Il faut donc bien se connaitre ; se demander en toute honnêteté (et ne pas hésiter à demander à des gens qui nous connaissent et connaissent les environnements dont on parle) si et comment ils pensent que nous ferions face à des contextes changeants et parfois déstabilisants ; se préparer aux interviews dans cette perspective en montrant la claire conscience que l’on a de la dose de résilience nécessaire pour réussir.
Tissez vos réseaux locaux
Le continent Africain ne fait pas exception : les réseaux sont essentiels pour la réussite d’un projet professionnel. Ils le sont même plus qu’ailleurs, je pense.
Vous aurez sans doute déjà entendu cette phrase qui revient rapidement quel que soit le cercle dans lequel vous parlez d’emploi et de carrière en Afrique : « En Europe on vous demandera votre CV ; aux États-Unis on ne regardera que vos compétences. En Afrique, on vous demandera qui vous envoie ! ».
Il faut bien entendu pondérer cette affirmation pour ne pas verser dans le cliché. Et elle est plus ou moins pertinente selon le pays dont on parle, et selon qu’on parle secteur public, parapublic ou secteur privé.
Mais quand même !
Ce que mon expérience m’a montré c’est que malgré les avancées technologiques, le recrutement digital, etc…, les méthodes de recrutement à l’ancienne sont toujours vivantes, et bien vivantes même! Réseaux, recommandations et cooptations ont encore de biens beaux jours devant eux en Afrique ; et les opportunités d’emploi de cadres en Afrique demeurent encore très confidentielles. Les candidats au retour qui n’ouvrent leurs radars que sur internet n’ont accès qu’à une petite partie des postes à pourvoir, comme je le répète souvent aux candidats que j’accompagne dans leur démarche.
Ce que je veux dire, c’est qu’il ne sert à rien de maudire cet état de fait. Il faut plutôt chercher en amont et élargir votre champ de recherche aux réseaux professionnels et personnels sur place.
Pour les cadres africains envisageant un retour, cela veut simplement dire qu’il est insuffisant de piloter sa recherche d’emploi sur le continent africain depuis Paris, Montréal ou Washington, sans se déplacer sur place. Il faut donc se rendre sur place, y forcer des rencontres, essayer de s’imposer dans le souvenir de décideurs à l’occasion de ces voyages et rencontres. Une stratégie de retour bien pensée a donc une composante temps, mais aussi une composante budgétaire (voyages) non négligeable. Il faut l’intégrer.

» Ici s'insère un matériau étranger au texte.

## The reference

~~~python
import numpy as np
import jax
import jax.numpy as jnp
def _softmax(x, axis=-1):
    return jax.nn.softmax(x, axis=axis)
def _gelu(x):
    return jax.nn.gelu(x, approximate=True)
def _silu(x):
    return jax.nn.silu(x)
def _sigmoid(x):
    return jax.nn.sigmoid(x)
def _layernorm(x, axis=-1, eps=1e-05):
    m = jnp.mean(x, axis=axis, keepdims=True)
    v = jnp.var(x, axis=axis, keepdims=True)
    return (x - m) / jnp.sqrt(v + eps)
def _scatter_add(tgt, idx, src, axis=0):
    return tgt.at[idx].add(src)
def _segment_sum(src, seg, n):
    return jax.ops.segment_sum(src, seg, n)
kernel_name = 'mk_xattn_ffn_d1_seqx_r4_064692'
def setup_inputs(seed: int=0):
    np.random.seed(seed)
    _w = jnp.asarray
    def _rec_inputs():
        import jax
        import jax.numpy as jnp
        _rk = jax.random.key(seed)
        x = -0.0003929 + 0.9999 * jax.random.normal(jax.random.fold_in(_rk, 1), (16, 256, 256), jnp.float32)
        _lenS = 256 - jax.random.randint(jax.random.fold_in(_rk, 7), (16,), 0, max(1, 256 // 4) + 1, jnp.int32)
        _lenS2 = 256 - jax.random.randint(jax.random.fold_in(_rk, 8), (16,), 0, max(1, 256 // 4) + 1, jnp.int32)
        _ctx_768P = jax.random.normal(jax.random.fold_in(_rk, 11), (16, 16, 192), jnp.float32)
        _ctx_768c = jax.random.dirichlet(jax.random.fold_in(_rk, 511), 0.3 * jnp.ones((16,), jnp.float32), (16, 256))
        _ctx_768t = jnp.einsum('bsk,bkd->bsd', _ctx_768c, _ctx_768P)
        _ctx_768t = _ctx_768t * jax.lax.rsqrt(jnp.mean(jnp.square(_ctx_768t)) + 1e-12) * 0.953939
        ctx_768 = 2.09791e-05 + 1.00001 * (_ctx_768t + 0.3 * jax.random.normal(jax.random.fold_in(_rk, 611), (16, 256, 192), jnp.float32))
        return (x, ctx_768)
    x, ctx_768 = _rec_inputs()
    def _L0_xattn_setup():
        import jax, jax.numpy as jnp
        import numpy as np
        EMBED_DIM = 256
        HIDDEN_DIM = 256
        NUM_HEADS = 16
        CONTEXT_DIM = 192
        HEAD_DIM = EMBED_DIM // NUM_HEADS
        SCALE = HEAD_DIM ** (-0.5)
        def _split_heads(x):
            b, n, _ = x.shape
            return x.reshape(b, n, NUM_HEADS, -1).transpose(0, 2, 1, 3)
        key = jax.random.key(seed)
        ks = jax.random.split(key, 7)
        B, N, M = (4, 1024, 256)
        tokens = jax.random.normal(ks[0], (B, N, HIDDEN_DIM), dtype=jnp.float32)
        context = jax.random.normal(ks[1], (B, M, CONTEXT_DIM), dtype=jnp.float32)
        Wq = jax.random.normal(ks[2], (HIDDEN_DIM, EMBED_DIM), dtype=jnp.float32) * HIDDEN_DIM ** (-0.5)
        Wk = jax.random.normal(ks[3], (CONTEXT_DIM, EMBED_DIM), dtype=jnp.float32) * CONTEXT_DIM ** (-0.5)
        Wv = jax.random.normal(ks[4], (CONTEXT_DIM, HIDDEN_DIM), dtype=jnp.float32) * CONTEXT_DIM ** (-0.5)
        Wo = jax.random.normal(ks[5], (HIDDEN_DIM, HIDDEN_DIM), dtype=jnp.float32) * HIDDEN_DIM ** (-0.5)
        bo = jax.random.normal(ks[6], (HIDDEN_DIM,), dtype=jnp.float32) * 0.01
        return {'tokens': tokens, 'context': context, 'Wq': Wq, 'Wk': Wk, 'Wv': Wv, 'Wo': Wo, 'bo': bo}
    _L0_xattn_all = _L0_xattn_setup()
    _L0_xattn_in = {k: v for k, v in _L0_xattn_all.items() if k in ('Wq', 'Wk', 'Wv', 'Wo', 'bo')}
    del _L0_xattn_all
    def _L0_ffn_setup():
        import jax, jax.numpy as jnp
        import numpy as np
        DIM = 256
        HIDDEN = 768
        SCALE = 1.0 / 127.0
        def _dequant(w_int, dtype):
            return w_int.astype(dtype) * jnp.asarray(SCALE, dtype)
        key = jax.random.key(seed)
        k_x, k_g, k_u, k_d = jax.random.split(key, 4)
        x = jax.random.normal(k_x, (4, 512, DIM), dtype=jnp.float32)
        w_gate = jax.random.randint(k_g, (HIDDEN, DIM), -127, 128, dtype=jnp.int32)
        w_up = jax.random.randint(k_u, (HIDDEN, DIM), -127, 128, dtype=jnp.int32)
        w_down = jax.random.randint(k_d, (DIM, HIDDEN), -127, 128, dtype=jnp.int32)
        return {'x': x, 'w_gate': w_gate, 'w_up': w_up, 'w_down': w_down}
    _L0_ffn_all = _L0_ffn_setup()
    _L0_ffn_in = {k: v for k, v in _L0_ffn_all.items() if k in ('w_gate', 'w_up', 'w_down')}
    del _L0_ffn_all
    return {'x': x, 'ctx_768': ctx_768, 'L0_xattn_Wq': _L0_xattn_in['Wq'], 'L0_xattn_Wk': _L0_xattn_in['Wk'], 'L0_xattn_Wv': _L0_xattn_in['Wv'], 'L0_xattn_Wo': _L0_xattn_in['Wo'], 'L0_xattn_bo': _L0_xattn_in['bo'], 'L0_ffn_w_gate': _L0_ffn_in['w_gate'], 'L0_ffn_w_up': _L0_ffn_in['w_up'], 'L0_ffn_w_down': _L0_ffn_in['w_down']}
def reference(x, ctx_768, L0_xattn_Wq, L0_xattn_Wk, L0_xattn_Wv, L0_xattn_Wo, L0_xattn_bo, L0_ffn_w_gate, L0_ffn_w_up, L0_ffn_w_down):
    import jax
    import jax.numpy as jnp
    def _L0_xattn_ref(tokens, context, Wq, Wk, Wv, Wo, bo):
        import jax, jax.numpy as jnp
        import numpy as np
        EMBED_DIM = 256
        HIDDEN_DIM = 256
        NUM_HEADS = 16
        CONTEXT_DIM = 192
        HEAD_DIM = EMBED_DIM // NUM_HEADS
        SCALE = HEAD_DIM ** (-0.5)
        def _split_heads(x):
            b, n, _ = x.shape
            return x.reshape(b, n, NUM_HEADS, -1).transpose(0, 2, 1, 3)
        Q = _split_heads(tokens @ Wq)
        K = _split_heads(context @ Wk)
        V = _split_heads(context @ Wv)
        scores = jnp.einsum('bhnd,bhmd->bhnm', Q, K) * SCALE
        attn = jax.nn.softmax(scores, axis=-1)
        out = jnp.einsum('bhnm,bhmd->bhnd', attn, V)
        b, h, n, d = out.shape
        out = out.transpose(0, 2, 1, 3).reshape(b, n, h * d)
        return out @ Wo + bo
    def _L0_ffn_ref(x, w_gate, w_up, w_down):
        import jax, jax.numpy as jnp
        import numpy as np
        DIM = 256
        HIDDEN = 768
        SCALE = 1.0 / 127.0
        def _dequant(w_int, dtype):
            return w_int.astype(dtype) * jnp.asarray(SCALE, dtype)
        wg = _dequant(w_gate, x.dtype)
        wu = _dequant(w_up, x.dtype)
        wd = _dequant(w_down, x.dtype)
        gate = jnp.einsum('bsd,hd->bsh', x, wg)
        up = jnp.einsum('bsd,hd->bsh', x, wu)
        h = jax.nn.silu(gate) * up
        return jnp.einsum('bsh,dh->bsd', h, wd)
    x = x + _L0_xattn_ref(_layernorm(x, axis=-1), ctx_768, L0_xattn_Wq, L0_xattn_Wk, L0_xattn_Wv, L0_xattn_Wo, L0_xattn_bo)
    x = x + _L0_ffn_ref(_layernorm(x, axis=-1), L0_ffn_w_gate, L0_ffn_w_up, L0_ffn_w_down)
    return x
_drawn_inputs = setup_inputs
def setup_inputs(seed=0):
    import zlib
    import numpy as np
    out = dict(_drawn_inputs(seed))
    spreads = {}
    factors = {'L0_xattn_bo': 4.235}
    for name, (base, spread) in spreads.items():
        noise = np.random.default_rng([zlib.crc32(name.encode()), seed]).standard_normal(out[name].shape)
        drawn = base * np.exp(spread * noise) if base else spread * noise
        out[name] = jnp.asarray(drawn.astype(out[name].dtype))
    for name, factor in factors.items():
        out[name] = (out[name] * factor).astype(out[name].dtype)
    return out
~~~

Un ancien manager en cabinet de conseil que j’ai approché il y a quelques temps, m’a expliqué comment il avait trouvé son « dream-job » en Côte d’Ivoire. Souhaitant passer en entreprise, il a identifié les 4 grosses structures qui lui plaisaient, et sur la base des informations disponibles, il a monté un business case sur une problématique spécifique pour chacune. Il leur a ensuite proposé présenter son analyse. L’une des entreprises, séduite, lui a créé un poste sur mesure de regional business analyst pour travailler sur un projet de maîtrise de coûts.

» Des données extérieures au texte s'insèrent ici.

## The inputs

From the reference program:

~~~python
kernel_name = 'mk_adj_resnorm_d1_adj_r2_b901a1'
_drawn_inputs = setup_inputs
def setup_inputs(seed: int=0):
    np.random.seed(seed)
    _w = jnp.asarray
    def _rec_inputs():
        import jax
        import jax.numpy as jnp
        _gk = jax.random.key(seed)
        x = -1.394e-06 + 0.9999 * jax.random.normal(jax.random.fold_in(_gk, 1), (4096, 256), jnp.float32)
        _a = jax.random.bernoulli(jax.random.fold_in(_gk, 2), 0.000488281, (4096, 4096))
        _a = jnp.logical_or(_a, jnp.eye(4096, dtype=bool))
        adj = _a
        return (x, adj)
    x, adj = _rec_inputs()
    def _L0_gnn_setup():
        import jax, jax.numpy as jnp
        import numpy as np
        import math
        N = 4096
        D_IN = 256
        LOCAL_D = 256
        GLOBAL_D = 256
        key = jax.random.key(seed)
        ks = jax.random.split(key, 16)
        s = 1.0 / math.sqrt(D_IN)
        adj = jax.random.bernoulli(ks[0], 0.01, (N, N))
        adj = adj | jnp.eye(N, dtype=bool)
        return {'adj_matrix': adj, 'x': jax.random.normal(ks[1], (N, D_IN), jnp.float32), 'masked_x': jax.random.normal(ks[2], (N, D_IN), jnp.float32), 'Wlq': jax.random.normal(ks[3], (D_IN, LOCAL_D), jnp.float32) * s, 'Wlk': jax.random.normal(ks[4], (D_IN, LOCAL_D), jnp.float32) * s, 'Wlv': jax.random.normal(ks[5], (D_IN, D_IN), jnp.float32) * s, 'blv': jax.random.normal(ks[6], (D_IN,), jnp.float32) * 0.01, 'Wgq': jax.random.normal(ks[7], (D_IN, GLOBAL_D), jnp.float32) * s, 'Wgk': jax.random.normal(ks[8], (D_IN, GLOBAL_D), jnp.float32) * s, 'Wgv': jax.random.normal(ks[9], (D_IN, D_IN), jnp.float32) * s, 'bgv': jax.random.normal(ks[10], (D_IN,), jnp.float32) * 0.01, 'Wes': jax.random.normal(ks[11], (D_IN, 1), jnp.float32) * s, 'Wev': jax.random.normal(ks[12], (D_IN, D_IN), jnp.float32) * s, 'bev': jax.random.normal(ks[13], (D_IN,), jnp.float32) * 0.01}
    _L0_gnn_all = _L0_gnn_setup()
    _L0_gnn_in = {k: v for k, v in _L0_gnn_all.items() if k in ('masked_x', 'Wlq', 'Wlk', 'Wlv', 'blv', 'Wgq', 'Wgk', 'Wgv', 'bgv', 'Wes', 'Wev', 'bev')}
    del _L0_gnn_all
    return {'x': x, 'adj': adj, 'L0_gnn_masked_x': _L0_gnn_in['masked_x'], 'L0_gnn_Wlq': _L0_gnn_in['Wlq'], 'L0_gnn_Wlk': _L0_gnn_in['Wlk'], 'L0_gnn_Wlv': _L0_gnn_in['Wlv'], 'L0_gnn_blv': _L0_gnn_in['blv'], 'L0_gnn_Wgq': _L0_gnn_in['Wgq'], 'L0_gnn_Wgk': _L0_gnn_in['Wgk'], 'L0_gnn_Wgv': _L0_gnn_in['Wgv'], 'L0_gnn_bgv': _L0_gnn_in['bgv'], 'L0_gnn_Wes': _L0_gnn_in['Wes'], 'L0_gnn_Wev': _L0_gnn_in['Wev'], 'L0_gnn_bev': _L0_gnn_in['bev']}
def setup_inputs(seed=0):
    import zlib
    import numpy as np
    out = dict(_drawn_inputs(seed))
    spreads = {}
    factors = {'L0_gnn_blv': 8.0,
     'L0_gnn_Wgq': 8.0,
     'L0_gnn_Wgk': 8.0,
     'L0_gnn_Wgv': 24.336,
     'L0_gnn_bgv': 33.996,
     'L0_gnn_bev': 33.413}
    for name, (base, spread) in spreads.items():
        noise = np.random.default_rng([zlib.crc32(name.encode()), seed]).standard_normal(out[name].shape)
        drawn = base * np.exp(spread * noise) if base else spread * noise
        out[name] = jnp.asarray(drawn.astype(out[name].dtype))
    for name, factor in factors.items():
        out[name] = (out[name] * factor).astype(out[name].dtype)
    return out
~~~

Méfiez-vous du « complexe du sauveur »
J’ai vu des personnes se « crasher » littéralement parce qu’ils étaient retournés en prophètes dogmatiques, pleins de stéréotypes « fatigués » ; persuadées d’être les porteurs de la bonne nouvelle et capables de changer fondamentalement, de par leur simple présence, la façon de travailler.
Leurs crash résulte d’une double erreur d’appréciation : i) pour n’avoir pas intégré de voyages exploratoires au pays avant leur retour, ils évaluaient mal les forces en présence et la situation ; ii) en 10, 15 ou 20 ans, énormément de choses avaient changé, notamment le niveau d’éducation et la qualité des formations supérieures sur place. Combinées avec des parcours riches que structurent désormais les groupes africains et les multinationales au niveau régional, elle produisent de solides cadres locaux connaissant parfaitement le terrain, et n’entendant pas se laisser raconter un évangile du management décontextualisé.
Il y a bien sur une question d’égo sous-jacente. Et cette question n’est pas simple.
Les patrons et employeurs avec lesquels je parle de cette question concernant les « Repats » ont des avis partagés. Pour certains, il faut simplement accepter que l’égo vient avec le leadership qu’ils demandent à ces cadres d’avoir, particulièrement dans un contexte africain encore très marqué par la hiérarchie. Mais cet égo, nécessaire pour accéder aux fonctions décisionnelles, est paradoxalement un lourd handicap lorsqu’il faut mener des vrais projets de transformation.
Sans doute faut-il distinguer, en réalité, égo et arrogance. L’arrogance, elle, est clairement un facteur d’échec !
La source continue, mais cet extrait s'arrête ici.